猫のような男たち①ペロ、と、肩の後ろ側を舐められて目が醒めた。
柔らかな唇が、優しく肉を食む。唇でやわやわとはさまれて、ちゅ、ちゅ、と、吸い付かれる。時々軽く歯を立てて、滑らせるように甘噛される。
ごつごつとした大きな手は、俺の腹の傷のところを撫ぜている。べつに、労っているわけではないように思う。ただそこに皮膚の他の部分とは違う凸凹があるから、その皮膚と別の平らな部分の感触の違いを楽しんでいるのだ。やらしい触り方ではない。探究心旺盛な子供が、飽きるまで同じことを繰り返しているような。
まるで、母猫の乳を吸いたがる子猫のようだな、と思う。子猫はとても執念深い。自分の食欲が満たされるまで、執拗に母猫の乳をまさぐり吸いつづける。俺はそんな母猫の苦労を思いながら、己を後ろから抱き込むようにして褥に横たわっている。ただ、相手のするがままに、その行動に身を任せている。
相手は相変わらず、俺の肩の後ろに唇を押し付けている。カリカリと軽く歯を立てると、今度はその鼻先を俺の首筋にグリグリと押し付けるようにする。それも猫の甘える行為に似てるな、と思った。または、己の匂いを相手の体に擦付けるマーキング行為だ。
と、いきなり歯を立ててがぶりとやられて、思わず「痛ッ…!」と、悲鳴をあげる。
「ゆきさださん、いたいです……」
慌てて振り向いて抗議の声をあげる。と、
「だってカブトが、そっぽ向いてばっかで、ちっとも構ってくんねーから」
クスクス笑いながら、ギュ、と腕の中に深く抱き込まれた。今度は俺の後頭部に顔を突っ込んで、すぅ、とその匂いを吸い込んでいる。
「……汗の匂いがすんなぁ」
お前の匂いだ。耳の近くでそう囁かれて、ぞわ、と肌が泡立った。自分の体が中心からドロドロと溶けてしまうような錯覚を覚える。脱力する快感にふるり、と体を震わせると、俺は思わず、両足の腿と腿とを擦り合わせる。
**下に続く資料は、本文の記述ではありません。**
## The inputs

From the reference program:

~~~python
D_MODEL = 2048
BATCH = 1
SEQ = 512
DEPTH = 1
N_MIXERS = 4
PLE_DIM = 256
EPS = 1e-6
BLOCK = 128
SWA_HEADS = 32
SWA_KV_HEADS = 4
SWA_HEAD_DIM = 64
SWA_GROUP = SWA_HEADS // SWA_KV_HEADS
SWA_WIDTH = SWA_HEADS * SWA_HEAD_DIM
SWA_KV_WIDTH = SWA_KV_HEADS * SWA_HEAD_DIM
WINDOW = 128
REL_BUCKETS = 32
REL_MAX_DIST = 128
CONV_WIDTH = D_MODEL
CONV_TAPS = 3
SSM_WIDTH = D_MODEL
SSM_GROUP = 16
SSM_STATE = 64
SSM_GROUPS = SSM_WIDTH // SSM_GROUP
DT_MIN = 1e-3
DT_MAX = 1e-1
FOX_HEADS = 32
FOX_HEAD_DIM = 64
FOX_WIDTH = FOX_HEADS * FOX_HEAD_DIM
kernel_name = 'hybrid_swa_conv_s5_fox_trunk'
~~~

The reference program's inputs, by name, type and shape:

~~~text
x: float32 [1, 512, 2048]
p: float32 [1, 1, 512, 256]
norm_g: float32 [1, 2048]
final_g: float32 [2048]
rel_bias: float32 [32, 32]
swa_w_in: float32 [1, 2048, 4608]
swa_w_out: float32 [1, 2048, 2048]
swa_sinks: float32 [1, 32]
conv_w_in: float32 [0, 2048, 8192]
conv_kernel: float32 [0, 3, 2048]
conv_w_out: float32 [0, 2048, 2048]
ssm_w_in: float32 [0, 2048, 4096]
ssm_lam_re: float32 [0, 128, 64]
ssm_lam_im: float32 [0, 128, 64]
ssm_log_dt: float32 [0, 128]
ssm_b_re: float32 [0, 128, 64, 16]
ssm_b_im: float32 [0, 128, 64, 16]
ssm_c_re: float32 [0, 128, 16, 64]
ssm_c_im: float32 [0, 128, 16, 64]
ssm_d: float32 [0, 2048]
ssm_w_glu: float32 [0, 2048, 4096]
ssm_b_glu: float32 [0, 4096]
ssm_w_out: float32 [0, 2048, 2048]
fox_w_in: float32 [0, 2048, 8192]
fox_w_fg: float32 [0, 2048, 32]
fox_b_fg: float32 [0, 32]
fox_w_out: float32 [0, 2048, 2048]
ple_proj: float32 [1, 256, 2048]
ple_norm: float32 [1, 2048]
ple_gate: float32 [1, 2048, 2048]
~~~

が、それ以上は待てど暮らせど、相手から何もされることはなかった。それに気づいて、軽く絶望を覚える。ああ、まただ、また生殺しだ! 恐ろしいことにこの人は、寝ぼけているのかなんなのか、大体において早朝の戯れをこのへんでやめてしまう。さんざこちらを煽っておいて、そのまま放置するのだ。それでいてギュッと抱き込んで二度寝するから、その場を離れてトイレで処理することもできない。それに、何度泣かされたことか。
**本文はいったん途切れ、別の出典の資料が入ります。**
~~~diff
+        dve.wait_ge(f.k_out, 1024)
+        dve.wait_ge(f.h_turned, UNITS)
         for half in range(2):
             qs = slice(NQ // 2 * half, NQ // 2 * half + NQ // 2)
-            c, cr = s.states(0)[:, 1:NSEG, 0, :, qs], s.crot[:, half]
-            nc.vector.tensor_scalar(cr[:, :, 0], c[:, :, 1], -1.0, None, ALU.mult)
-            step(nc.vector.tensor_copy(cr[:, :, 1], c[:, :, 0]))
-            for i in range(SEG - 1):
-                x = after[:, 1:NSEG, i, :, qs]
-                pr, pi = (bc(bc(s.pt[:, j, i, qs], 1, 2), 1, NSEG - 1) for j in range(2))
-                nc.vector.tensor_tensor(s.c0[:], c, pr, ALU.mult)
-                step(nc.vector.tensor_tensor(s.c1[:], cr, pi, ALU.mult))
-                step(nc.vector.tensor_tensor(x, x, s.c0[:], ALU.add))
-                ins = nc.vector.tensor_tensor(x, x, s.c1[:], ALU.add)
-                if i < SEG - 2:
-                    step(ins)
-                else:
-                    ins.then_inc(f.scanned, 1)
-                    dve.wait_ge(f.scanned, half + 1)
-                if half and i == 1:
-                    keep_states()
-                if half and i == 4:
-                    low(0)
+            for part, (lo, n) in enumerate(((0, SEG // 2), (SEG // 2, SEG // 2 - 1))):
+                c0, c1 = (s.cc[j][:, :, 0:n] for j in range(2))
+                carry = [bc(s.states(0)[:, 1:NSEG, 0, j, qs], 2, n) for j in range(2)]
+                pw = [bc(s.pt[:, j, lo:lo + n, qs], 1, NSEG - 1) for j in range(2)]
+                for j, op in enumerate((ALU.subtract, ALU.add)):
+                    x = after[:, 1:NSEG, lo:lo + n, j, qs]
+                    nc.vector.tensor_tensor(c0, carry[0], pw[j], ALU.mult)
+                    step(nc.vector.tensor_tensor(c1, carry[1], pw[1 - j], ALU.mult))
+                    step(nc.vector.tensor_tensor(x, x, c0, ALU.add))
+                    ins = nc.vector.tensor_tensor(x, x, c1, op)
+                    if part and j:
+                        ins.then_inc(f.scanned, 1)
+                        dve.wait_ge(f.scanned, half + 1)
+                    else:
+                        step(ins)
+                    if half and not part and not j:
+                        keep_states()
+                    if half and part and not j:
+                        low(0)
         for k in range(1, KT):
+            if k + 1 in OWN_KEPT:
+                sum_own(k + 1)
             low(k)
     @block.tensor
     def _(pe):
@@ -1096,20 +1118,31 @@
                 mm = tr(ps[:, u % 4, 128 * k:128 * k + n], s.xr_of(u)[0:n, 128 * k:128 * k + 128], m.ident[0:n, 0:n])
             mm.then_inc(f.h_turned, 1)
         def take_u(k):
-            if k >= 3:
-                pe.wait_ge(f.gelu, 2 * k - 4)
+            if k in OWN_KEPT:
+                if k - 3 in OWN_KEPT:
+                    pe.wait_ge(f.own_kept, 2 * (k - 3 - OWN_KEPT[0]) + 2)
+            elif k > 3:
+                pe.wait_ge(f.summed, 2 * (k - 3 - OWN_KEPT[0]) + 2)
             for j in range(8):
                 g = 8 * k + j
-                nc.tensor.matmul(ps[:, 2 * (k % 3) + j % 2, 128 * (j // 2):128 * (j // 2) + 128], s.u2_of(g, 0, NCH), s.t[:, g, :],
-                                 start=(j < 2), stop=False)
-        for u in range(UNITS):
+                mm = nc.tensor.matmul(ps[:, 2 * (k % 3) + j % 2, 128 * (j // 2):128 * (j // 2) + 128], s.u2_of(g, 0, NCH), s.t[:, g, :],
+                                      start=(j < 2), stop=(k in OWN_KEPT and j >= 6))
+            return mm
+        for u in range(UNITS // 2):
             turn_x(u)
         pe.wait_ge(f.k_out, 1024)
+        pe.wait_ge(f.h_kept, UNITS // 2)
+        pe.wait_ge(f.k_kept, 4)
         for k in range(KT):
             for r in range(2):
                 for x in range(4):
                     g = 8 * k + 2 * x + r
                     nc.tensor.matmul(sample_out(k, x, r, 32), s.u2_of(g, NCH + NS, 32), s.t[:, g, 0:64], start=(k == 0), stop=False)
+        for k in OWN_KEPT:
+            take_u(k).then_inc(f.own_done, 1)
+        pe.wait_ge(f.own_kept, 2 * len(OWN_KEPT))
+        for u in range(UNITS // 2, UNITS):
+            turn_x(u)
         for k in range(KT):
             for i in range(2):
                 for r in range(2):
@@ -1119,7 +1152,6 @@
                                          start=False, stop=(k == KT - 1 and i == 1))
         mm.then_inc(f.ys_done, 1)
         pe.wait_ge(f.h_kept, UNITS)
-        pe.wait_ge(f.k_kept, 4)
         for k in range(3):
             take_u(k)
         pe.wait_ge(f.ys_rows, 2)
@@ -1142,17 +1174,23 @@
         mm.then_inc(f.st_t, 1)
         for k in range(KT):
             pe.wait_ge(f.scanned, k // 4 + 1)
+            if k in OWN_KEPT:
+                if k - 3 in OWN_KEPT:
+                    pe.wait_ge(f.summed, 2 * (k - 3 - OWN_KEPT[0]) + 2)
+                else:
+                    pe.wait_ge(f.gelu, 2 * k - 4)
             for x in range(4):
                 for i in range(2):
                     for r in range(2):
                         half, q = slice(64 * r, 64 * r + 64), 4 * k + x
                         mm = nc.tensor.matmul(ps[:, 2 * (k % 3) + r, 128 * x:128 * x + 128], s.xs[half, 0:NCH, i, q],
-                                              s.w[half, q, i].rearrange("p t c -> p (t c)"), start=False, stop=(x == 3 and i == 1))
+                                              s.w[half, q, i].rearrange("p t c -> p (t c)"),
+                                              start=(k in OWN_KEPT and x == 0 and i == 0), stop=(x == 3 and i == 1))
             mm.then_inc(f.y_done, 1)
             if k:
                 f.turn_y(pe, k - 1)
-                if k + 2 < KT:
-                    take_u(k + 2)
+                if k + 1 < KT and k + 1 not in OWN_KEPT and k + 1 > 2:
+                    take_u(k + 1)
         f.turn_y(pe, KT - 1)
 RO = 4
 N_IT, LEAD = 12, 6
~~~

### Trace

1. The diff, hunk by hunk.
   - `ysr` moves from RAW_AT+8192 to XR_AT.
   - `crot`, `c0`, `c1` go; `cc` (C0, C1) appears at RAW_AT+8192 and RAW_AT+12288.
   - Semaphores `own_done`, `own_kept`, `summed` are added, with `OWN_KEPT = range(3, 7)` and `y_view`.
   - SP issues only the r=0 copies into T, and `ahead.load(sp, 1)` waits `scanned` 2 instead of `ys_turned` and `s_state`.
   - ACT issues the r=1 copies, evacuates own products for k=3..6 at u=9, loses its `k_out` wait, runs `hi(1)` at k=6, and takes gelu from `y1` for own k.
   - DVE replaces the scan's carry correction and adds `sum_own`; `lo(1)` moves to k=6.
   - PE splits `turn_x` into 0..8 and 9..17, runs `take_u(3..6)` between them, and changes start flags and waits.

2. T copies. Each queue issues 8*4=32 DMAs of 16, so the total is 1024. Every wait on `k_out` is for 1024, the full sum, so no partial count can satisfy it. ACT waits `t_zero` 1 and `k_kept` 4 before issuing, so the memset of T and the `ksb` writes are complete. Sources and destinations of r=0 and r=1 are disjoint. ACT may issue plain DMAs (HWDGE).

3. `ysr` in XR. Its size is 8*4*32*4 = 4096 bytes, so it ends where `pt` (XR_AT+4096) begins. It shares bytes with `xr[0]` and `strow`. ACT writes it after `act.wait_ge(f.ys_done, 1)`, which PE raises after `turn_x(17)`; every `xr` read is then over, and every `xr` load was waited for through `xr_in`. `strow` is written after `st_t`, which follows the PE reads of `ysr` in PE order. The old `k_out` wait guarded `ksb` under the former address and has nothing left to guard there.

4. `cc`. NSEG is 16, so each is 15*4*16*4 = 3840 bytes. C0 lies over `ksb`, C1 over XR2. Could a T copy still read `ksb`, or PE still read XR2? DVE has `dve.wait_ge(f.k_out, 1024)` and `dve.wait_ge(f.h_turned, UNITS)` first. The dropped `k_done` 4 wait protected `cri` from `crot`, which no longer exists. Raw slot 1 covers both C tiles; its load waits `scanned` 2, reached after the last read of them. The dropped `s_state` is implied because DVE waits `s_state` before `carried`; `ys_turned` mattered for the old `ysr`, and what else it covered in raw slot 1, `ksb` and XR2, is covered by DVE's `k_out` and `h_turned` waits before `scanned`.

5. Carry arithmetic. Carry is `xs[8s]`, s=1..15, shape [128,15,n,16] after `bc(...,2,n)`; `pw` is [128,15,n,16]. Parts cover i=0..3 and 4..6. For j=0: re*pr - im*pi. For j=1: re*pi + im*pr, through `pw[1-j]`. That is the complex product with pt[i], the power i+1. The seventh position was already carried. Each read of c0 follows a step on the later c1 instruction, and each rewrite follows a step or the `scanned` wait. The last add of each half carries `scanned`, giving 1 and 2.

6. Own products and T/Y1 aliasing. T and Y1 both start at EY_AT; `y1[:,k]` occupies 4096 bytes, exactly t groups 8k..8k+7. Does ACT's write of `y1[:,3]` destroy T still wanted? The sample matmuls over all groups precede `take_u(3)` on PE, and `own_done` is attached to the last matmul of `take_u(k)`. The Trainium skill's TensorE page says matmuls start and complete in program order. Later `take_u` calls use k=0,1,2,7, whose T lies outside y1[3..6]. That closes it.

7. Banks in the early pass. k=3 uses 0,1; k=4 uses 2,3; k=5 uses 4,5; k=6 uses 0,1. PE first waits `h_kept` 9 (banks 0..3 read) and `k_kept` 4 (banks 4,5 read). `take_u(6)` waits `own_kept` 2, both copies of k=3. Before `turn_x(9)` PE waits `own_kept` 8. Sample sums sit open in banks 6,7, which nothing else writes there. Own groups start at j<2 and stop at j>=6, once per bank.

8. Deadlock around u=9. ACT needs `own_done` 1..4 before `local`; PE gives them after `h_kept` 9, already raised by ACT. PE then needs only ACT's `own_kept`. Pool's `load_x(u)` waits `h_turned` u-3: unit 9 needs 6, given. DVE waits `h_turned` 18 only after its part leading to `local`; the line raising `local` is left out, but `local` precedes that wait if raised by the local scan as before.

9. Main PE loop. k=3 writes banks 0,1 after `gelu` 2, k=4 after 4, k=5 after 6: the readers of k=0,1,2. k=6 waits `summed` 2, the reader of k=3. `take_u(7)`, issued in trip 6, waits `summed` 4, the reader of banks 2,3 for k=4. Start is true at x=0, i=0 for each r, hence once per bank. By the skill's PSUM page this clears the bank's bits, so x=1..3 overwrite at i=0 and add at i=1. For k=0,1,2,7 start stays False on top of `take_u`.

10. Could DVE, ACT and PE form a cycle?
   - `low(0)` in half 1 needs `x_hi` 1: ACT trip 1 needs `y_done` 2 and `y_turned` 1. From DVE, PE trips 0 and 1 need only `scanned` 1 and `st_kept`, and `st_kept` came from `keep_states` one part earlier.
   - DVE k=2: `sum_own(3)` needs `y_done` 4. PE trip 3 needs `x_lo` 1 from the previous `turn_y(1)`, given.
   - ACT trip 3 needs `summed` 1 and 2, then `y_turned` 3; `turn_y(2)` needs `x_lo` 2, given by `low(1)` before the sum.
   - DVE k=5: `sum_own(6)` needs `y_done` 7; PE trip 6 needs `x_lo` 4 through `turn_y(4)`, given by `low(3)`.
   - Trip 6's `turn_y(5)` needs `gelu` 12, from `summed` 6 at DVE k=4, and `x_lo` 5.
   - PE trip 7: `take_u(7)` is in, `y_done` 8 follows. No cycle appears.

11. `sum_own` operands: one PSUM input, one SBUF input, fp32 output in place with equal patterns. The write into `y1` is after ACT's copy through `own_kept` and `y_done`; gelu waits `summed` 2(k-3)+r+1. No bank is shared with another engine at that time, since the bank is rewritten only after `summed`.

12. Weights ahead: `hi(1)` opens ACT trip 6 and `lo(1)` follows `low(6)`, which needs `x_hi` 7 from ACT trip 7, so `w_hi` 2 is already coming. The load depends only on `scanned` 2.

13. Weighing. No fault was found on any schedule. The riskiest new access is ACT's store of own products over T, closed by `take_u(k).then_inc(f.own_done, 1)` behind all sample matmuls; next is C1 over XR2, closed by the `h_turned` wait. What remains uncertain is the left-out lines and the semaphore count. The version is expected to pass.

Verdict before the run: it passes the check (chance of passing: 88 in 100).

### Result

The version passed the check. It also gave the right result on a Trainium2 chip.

甘やかな疼きに身を焦がしながら、俺はただ、相手がもう一度目を覚ますのを待つしかなかった。腹の奥の所が、じくじくと甘くうずいている。そして心に決める、起きたら絶対に、上から覆いかぶさって、またがって、差し込んで、しゃぶりつくして、思う存分あの硬くて柔らかい巨大な杭のようなモノを味わい尽くしてやる!!